Only a number is wanted: how many lines of the entries include the string "ACTIVATE"?

━━ Given records ━━

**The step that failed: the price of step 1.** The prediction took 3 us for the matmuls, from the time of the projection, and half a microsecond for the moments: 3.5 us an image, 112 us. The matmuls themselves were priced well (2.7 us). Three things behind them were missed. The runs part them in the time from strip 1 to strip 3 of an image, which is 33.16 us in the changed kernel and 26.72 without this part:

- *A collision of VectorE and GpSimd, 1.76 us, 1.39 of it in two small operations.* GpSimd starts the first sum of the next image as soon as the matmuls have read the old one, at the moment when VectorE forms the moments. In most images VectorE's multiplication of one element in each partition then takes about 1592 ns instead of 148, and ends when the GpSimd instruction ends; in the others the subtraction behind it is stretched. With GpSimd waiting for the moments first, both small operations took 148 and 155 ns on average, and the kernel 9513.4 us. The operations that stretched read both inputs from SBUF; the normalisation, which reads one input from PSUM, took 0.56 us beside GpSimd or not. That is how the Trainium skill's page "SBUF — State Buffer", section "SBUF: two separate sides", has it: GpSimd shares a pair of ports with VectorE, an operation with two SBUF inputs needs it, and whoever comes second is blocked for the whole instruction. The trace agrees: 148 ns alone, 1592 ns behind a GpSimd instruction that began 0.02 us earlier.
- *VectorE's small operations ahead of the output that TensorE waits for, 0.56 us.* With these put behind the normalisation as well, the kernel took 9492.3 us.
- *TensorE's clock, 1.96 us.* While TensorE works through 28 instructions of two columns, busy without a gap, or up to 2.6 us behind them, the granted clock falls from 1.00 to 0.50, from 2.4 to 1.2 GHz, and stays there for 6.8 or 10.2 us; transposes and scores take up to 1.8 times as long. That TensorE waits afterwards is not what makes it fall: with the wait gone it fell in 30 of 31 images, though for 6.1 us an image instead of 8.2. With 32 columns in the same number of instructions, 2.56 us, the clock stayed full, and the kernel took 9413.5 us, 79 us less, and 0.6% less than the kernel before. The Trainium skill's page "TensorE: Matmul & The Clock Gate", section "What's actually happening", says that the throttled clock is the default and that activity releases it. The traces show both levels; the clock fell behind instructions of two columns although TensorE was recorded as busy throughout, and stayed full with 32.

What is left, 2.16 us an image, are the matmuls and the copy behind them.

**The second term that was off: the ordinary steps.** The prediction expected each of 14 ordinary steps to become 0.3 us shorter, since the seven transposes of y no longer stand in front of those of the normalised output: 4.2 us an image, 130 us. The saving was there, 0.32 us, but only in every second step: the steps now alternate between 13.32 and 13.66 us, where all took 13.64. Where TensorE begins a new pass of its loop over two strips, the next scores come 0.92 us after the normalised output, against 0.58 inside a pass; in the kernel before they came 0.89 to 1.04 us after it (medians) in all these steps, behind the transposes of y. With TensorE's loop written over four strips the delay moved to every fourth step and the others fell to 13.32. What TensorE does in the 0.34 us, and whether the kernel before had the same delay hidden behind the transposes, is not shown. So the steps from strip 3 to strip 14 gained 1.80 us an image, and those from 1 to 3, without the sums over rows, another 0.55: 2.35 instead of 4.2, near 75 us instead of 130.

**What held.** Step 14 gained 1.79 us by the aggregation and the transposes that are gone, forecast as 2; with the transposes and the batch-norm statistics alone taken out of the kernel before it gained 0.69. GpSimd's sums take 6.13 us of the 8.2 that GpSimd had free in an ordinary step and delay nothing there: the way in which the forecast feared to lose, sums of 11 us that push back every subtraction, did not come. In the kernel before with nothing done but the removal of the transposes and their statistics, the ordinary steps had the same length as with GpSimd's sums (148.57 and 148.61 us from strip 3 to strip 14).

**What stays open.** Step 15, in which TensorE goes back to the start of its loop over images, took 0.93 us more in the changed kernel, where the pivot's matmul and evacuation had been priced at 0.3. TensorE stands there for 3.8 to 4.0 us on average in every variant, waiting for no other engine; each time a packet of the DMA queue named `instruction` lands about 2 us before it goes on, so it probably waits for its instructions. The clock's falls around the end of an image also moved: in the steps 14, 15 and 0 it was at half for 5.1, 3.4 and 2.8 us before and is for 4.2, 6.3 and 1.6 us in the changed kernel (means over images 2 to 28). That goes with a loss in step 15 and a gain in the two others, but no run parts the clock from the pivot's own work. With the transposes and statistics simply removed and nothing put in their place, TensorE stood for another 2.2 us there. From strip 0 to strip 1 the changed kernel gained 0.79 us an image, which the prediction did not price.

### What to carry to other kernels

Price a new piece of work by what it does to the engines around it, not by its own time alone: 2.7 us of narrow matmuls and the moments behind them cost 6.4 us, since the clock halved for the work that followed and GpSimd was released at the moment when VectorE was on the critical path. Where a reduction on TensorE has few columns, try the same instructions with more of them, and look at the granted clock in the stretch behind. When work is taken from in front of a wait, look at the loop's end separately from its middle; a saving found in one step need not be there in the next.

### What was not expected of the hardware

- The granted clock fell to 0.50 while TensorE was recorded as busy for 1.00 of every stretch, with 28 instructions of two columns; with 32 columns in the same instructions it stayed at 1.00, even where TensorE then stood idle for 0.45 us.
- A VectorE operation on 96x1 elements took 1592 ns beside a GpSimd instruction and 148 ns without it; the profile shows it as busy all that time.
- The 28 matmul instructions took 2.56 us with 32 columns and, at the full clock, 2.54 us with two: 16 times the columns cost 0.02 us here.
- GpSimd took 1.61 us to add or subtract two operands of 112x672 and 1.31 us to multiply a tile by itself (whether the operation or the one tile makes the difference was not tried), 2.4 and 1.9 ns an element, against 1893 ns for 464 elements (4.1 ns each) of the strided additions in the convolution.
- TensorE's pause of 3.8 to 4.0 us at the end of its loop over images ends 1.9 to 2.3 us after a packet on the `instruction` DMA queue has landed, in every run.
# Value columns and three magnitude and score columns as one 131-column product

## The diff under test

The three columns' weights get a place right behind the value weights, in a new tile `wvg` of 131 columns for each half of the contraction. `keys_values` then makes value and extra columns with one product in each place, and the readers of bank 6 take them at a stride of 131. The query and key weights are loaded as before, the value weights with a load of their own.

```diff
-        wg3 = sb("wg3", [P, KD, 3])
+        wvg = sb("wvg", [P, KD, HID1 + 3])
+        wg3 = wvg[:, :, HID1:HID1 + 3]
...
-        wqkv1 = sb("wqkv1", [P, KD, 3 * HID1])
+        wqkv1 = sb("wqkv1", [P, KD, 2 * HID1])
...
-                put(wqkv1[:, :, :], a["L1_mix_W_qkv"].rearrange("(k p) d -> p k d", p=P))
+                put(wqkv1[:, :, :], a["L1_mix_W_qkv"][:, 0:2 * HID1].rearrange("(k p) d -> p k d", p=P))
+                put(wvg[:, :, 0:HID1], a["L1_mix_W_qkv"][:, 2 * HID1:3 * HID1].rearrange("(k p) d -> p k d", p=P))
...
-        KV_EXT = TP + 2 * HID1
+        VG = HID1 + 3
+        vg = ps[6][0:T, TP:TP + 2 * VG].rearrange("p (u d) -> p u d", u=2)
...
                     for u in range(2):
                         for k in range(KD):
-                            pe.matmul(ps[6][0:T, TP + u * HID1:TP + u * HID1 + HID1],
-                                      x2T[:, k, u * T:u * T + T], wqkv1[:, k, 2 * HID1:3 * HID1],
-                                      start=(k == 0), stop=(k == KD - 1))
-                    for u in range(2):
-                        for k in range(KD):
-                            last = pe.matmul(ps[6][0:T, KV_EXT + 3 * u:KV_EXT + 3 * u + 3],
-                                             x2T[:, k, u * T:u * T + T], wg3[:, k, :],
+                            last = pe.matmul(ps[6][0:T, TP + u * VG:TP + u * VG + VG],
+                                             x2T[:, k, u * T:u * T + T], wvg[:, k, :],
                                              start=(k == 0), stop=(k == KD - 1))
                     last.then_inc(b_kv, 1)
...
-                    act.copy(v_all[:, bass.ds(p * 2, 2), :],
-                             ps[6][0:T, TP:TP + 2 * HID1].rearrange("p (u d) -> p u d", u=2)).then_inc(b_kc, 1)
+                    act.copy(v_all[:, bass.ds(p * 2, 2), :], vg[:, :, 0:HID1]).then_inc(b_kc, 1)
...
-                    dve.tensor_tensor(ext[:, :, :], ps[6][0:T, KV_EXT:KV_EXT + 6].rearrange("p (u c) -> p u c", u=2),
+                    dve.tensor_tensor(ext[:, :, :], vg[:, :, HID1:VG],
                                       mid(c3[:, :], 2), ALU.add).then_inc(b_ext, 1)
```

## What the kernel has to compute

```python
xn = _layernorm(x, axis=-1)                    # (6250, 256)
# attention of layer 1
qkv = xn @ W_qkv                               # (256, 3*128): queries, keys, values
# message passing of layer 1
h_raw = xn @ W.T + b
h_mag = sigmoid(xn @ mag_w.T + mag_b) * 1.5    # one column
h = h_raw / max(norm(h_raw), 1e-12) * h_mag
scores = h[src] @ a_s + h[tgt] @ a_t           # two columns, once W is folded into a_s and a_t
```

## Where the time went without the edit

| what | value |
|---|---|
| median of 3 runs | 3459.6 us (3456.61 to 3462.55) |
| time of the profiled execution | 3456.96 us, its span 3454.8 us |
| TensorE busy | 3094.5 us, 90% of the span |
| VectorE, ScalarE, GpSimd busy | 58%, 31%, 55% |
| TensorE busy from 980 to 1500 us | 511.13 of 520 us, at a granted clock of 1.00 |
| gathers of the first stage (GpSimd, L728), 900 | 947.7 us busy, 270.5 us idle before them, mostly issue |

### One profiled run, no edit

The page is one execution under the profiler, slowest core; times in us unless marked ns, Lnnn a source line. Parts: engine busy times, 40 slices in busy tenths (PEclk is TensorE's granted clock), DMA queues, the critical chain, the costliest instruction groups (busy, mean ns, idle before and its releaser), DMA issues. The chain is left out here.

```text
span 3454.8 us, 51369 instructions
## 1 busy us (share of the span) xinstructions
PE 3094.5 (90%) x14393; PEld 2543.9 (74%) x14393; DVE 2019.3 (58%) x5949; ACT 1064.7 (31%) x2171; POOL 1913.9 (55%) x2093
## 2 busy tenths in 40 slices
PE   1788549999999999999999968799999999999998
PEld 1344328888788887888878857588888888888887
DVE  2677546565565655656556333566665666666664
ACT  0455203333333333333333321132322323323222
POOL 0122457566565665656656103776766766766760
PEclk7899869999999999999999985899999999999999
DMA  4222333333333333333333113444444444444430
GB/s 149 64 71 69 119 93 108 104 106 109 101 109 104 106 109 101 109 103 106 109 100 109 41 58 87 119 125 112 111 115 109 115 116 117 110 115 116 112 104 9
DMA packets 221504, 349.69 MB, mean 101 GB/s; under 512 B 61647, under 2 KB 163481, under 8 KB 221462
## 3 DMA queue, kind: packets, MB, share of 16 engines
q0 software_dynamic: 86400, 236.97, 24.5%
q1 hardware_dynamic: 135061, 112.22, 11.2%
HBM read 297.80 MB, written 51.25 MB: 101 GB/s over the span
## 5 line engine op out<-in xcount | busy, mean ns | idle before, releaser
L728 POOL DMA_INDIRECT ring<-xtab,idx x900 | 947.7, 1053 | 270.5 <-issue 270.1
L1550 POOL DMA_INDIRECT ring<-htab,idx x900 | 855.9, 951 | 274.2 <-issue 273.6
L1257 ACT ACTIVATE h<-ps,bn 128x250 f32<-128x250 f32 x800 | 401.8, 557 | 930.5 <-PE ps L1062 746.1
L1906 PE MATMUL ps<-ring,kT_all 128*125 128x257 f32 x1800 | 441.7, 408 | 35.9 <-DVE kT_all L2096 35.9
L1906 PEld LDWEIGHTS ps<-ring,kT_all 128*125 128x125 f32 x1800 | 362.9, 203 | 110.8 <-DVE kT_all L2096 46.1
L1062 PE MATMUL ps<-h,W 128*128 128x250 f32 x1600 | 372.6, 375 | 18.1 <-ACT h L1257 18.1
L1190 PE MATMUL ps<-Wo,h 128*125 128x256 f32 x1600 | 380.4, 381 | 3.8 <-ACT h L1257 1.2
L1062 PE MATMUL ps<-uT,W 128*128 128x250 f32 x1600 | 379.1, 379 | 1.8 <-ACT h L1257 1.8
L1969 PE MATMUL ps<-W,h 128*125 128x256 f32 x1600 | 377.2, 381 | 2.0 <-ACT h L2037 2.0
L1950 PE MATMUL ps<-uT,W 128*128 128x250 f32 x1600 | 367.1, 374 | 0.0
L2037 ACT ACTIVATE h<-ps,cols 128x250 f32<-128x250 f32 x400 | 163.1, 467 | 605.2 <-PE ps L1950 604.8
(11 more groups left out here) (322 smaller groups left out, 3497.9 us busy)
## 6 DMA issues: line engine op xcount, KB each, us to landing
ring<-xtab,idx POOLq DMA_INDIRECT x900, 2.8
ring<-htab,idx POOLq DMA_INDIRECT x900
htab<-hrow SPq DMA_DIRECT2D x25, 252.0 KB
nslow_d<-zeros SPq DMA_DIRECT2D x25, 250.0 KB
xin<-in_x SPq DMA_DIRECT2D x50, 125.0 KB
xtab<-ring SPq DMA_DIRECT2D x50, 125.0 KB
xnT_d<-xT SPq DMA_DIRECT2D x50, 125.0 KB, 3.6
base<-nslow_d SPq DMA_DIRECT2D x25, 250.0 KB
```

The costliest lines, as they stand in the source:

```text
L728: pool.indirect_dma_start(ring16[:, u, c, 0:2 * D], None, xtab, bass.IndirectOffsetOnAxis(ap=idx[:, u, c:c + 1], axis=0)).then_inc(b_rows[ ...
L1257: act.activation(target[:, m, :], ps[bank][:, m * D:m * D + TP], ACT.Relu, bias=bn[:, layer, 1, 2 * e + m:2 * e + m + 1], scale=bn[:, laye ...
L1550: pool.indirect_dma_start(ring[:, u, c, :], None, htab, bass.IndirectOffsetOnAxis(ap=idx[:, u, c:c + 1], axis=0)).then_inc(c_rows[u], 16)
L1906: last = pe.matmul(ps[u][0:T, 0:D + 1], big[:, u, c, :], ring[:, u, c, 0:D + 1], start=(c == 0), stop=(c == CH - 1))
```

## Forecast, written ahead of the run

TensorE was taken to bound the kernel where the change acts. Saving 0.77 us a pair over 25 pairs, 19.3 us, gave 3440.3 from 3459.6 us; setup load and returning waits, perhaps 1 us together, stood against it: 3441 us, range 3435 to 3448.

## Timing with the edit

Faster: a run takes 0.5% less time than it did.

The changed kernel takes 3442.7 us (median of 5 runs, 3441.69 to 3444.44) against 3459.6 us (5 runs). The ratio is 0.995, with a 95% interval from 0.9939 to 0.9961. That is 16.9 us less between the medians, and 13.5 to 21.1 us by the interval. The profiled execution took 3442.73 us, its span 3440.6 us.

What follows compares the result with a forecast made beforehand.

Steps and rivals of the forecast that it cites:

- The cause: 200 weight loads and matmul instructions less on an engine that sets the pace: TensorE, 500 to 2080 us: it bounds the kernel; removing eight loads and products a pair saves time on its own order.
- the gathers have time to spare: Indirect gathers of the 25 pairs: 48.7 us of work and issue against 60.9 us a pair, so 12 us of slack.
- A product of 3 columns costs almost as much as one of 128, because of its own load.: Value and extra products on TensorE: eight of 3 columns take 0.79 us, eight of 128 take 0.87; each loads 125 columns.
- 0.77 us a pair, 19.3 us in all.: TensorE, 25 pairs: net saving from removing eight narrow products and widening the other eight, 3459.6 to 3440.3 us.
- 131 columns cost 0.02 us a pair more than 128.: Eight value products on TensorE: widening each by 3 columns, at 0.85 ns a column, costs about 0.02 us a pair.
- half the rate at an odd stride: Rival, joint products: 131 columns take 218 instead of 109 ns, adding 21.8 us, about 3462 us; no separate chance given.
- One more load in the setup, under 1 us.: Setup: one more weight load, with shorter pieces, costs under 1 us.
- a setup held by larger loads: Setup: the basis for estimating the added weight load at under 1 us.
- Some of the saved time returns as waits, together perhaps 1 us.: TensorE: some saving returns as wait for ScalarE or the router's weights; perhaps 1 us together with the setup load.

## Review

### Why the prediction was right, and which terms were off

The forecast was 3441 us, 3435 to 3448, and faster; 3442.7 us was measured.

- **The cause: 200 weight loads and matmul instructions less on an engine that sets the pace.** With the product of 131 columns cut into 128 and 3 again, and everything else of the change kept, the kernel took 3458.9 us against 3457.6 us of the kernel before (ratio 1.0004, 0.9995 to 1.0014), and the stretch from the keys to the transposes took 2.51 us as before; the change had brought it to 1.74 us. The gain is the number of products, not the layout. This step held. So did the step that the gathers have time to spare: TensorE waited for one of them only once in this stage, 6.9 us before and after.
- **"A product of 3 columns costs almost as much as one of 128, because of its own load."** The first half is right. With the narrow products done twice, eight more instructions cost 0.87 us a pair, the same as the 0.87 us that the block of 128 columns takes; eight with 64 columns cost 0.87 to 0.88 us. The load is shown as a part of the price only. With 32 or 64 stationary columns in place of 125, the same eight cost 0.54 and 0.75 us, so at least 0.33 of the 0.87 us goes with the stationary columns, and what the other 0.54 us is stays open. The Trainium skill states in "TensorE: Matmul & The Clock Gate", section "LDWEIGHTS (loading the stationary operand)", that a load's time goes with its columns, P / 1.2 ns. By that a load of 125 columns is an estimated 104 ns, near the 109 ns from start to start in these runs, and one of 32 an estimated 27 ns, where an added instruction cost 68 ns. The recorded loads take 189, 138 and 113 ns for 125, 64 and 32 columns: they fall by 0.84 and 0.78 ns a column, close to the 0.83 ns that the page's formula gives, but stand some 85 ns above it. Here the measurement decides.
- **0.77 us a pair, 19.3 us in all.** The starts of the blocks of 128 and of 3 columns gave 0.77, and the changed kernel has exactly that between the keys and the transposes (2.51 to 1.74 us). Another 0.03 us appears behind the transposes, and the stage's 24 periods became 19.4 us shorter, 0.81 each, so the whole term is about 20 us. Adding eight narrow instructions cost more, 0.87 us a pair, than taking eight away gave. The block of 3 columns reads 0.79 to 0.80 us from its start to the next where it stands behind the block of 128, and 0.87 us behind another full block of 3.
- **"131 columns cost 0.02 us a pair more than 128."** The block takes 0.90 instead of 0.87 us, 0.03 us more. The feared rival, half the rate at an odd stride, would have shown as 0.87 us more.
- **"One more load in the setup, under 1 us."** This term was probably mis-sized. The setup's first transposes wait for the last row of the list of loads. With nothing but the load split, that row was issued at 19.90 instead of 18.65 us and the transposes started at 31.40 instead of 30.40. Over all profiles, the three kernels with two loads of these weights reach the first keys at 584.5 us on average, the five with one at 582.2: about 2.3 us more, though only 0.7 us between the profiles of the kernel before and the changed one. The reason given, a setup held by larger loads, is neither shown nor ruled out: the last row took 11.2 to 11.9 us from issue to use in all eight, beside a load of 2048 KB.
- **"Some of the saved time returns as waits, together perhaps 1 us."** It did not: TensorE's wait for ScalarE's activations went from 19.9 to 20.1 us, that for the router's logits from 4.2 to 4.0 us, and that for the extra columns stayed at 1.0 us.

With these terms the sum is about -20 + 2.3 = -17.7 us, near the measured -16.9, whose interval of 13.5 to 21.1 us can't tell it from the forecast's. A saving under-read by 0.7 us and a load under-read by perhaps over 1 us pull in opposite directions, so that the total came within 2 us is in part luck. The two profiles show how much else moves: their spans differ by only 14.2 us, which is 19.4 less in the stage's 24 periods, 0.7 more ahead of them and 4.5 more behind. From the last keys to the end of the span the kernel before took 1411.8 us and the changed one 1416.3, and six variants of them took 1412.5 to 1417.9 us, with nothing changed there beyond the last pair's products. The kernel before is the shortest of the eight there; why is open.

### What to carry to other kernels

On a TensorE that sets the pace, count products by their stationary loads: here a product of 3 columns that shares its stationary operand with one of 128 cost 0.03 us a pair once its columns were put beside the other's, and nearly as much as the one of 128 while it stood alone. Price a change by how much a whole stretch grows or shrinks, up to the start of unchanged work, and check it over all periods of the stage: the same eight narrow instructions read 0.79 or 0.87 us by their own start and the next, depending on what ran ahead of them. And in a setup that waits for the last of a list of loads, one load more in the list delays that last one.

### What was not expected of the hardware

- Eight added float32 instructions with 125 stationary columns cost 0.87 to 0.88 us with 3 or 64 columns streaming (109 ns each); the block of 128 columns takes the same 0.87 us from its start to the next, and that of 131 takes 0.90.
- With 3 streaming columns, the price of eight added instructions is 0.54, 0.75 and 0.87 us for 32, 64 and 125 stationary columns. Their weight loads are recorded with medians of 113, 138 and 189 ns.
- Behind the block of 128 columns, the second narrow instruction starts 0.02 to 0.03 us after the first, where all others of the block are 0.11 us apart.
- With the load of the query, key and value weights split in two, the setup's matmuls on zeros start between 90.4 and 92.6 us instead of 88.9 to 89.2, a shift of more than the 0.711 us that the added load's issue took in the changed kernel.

━━━

Task answer: 2